In https://groups.google.com/u/1/g/tlaplus/c/jnlmYhh4jmo/m/HTGFDZimCAAJ, when asked about a generic hash function in TLA, Ron Pressler wrote:

> Unless what you're specifying is at the level of the hash function itself, you might be 
> thinking about this at too-low a level. If the algorithm you're specifying should work with 
> any hash function, make that a part of your specification: ∃ hash ∈ [Source → Bits].... If 
> there are other requirements on the hash, add them to the quantifier. 

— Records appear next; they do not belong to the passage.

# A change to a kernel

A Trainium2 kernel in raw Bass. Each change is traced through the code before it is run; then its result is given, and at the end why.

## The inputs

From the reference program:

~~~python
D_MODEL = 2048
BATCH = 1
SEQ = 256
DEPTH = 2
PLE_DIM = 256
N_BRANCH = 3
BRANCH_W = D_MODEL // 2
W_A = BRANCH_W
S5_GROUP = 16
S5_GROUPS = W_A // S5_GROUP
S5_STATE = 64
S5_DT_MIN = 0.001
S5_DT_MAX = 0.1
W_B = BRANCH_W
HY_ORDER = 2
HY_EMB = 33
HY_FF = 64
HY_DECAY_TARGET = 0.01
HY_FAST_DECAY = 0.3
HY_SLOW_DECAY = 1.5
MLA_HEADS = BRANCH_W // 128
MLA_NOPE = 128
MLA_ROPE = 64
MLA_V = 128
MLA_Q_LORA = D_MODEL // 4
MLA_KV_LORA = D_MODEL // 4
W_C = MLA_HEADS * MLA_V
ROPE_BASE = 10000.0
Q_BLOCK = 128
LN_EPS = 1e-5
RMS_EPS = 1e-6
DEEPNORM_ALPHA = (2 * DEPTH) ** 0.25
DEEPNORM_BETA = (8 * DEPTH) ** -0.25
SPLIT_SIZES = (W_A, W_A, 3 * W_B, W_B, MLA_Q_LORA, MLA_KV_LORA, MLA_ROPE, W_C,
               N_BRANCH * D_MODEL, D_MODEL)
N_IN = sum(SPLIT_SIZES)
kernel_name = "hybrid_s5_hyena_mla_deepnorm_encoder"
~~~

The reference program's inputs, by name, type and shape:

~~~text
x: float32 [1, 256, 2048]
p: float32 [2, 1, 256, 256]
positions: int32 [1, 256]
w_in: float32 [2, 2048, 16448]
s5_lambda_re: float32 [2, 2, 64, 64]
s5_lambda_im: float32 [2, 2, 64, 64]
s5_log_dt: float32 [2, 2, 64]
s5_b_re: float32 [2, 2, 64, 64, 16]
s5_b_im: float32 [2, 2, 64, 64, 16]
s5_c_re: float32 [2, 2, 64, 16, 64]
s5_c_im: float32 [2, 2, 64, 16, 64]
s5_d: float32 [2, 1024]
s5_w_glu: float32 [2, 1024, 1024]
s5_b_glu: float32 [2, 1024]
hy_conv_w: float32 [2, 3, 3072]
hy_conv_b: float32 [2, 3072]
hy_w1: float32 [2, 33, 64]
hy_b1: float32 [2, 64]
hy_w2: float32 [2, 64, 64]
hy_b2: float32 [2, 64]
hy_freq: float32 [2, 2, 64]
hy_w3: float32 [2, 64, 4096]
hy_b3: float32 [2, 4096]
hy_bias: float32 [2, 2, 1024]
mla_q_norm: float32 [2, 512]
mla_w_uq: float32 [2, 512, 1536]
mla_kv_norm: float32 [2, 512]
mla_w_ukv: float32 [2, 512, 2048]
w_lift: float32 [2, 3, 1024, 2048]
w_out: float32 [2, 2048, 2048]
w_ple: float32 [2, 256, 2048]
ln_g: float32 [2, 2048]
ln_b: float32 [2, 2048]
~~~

Which is a lovely high-level way to specify that such a function exists.  I'm facing something similar in a toy spec I'm trying to write for a transpiler, where I can say there exists such a function mapping instructions on architecture A to those on Architecture B, something like ∃ TranslateFn ∈ [INSTRUCTIONS_A → INSTRUCTIONS_B].  Good so far.

I'd like to use that function in a TLC model, but just using the existential quantifier doesn't expose TranslateFn.  So the next thing that looks right is TranslateFn == CHOOSE f  ∈ [INSTRUCTIONS_A → INSTRUCTIONS_B] : TRUE , because I don't care what that function is, just that there is one and that I can use it.

But won't that ask TLC to (senselessly?) explore the whole space of possible mapping functions?  If so, is there a way around that?